Conformal Blocks in 2d Carrollian/Galilean CFTs and Excited State Entanglement Entropy
Peng-Xiang Hao, Shunta Takahashi
TL;DR
The work develops heavy-light conformal blocks for 2d Carrollian/Galilean CFTs at large $c_M$, showing that under appropriate limits these blocks reduce to global blocks via a conformal transformation that absorbs backreaction. Using the replica trick, the authors derive the entanglement entropy of highly excited states, finding a thermal form when the boost charge crosses a threshold, consistent with ETH in CCFTs.
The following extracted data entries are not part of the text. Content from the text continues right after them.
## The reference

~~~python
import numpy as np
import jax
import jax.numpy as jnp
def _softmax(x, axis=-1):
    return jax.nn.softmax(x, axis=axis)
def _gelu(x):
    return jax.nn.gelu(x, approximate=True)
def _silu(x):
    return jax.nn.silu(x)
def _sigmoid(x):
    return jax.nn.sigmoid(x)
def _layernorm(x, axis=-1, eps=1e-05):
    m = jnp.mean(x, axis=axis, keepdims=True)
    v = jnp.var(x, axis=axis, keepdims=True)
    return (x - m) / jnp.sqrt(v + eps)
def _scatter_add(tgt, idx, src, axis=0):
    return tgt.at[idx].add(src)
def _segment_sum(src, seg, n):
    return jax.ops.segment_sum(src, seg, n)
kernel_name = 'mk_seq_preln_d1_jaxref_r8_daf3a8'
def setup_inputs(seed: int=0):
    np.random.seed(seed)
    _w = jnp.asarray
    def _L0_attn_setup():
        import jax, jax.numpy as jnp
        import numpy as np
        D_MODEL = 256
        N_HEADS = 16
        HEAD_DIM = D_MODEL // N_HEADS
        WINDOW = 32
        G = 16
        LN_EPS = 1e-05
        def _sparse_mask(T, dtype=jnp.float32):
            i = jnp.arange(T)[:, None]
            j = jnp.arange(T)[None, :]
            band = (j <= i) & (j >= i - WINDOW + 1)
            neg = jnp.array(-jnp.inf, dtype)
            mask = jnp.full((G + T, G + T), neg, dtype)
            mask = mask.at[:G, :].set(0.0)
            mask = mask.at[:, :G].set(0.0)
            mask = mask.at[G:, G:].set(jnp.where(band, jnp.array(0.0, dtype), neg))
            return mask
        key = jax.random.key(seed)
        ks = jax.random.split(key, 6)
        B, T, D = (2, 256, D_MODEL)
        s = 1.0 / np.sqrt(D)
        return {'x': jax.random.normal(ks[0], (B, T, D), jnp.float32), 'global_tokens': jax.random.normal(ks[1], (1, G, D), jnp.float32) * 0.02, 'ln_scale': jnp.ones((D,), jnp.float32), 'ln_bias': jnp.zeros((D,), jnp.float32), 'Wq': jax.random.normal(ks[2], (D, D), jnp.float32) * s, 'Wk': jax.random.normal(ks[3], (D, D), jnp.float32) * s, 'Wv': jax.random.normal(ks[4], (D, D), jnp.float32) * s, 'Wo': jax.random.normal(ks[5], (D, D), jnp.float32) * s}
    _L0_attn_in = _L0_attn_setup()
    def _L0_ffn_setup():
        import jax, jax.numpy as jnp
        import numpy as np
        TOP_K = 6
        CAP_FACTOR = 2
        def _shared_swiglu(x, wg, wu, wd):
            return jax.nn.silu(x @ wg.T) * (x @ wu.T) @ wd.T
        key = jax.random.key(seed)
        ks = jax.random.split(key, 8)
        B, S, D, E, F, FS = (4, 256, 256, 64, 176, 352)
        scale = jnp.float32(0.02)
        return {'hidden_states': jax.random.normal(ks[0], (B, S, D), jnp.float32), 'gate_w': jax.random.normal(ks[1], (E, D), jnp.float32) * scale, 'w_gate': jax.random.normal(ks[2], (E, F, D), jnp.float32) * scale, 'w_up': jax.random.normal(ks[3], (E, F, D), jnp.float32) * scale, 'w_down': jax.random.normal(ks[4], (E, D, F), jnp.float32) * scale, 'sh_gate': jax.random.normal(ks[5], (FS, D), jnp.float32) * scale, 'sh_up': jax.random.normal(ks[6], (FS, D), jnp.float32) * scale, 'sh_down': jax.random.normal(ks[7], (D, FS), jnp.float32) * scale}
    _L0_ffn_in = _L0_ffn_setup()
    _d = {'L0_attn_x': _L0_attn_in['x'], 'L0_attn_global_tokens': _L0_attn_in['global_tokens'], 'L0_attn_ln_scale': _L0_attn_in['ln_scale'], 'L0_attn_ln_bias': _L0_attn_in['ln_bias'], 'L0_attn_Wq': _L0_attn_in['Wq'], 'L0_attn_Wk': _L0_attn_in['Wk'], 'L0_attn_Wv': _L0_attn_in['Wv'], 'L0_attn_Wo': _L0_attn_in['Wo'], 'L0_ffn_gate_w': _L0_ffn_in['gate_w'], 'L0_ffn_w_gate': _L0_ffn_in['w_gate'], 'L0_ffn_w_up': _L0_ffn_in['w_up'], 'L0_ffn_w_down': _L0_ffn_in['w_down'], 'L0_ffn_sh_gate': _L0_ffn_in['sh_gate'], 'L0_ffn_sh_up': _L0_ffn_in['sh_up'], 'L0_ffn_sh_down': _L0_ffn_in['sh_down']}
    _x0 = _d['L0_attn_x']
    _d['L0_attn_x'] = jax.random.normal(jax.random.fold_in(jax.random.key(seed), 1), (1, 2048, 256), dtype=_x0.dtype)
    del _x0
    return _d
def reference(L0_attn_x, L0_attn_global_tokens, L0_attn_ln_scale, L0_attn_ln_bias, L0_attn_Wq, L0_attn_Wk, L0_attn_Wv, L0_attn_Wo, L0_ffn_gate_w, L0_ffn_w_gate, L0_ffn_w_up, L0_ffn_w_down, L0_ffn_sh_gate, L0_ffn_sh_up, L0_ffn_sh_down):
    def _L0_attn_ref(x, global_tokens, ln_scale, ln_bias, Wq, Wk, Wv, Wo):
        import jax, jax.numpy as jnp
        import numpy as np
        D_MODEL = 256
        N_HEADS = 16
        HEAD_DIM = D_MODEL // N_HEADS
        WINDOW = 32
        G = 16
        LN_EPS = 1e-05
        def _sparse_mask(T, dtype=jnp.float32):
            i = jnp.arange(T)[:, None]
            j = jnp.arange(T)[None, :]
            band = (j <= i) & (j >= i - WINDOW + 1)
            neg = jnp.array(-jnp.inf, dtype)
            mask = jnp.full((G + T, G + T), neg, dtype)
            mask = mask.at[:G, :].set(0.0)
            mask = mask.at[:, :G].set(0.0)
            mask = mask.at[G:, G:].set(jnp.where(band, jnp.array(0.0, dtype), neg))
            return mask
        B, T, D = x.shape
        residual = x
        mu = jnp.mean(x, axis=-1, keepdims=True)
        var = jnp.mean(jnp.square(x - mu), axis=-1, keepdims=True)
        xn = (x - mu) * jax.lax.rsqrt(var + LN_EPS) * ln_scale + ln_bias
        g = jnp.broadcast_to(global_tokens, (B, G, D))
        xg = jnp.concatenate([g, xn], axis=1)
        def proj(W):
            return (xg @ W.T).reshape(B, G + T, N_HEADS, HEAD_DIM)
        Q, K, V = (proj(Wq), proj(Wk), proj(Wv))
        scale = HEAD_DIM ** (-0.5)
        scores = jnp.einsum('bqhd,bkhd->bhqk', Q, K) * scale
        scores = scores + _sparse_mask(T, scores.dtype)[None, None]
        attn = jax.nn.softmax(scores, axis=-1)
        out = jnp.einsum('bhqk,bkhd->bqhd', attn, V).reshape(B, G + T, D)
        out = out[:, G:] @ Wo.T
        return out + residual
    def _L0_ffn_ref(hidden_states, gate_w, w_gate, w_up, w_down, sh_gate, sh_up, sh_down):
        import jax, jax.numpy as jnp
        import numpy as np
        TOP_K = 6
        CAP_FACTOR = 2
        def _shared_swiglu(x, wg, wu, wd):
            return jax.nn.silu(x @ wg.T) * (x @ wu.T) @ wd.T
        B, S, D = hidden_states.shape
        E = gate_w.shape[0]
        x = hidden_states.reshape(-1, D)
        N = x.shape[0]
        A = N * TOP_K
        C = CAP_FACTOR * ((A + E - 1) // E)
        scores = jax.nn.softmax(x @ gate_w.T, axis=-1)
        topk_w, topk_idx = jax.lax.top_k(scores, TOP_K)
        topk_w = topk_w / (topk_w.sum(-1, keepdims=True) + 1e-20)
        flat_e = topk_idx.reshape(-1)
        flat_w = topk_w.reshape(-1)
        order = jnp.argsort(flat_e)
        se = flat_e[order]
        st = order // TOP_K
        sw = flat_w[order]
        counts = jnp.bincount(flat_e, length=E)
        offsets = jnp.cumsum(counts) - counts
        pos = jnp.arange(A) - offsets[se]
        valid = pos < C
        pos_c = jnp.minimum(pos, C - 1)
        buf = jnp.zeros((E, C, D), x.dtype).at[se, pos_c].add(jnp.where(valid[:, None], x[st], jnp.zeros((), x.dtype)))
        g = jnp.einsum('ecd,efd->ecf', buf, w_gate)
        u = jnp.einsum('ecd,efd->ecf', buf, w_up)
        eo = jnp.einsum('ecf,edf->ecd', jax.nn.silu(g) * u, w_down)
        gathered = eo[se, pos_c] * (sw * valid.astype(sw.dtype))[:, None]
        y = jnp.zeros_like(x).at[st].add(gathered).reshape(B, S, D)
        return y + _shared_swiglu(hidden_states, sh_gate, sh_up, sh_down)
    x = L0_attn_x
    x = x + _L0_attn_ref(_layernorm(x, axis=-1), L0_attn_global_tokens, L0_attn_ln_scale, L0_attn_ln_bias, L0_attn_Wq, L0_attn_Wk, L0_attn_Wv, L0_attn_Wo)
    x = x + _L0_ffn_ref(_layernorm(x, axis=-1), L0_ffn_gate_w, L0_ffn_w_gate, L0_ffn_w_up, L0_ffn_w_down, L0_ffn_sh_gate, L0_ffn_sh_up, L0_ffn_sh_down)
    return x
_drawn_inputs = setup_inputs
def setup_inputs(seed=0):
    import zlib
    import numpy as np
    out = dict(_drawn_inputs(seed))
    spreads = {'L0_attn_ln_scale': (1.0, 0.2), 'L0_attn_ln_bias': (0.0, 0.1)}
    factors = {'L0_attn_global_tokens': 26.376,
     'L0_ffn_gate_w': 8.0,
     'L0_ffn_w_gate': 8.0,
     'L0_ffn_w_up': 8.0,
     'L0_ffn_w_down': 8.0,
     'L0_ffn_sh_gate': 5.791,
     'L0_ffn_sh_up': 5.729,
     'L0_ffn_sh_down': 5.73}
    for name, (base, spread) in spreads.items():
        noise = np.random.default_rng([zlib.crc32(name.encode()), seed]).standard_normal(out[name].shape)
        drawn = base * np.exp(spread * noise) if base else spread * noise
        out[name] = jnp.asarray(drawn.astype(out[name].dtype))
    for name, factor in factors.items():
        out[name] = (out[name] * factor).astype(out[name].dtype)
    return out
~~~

They establish an exact holographic match with swing-surface entanglement entropy in 3D flat space, mapping boundary data $(\Delta,\xi)$ to bulk quantities $(m,j)$ and providing a concrete Flat/CCFT dictionary. The results reinforce flat space holography by connecting boundary conformal blocks, entanglement entropy, and bulk geometries such as spinning particles and Flat Space Cosmologies.
Abstract
We advance the study of flat space holography by computing the entanglement entropy of highly excited states in two-dimensional Carrollian/Galilean Conformal Field Theories (C/G CFTs). Our approach is centered on a novel, physically intuitive derivation of the heavy-light conformal block in the large central charge limit, where the backreaction of heavy operators is absorbed by a C/G conformal coordinate transformation. Using this result and the replica trick, we find that the entanglement entropy of highly excited states assumes a thermal form, providing a concrete realization of the Eigenstate Thermalization Hypothesis (ETH). This field-theoretic result perfectly reproduces the holographic entanglement entropy computed via the swing surface proposal in three-dimensional Einstein gravity, for backgrounds corresponding to spinning particles and Flat Space Cosmological solutions. This agreement establishes a precise dictionary relating the weight $Δ$ and charge $ξ$ of the boundary state to the mass $m$ and angular momentum $j$ of the dual spacetime, offering a powerful consistency check for the Flat/CCFT correspondence.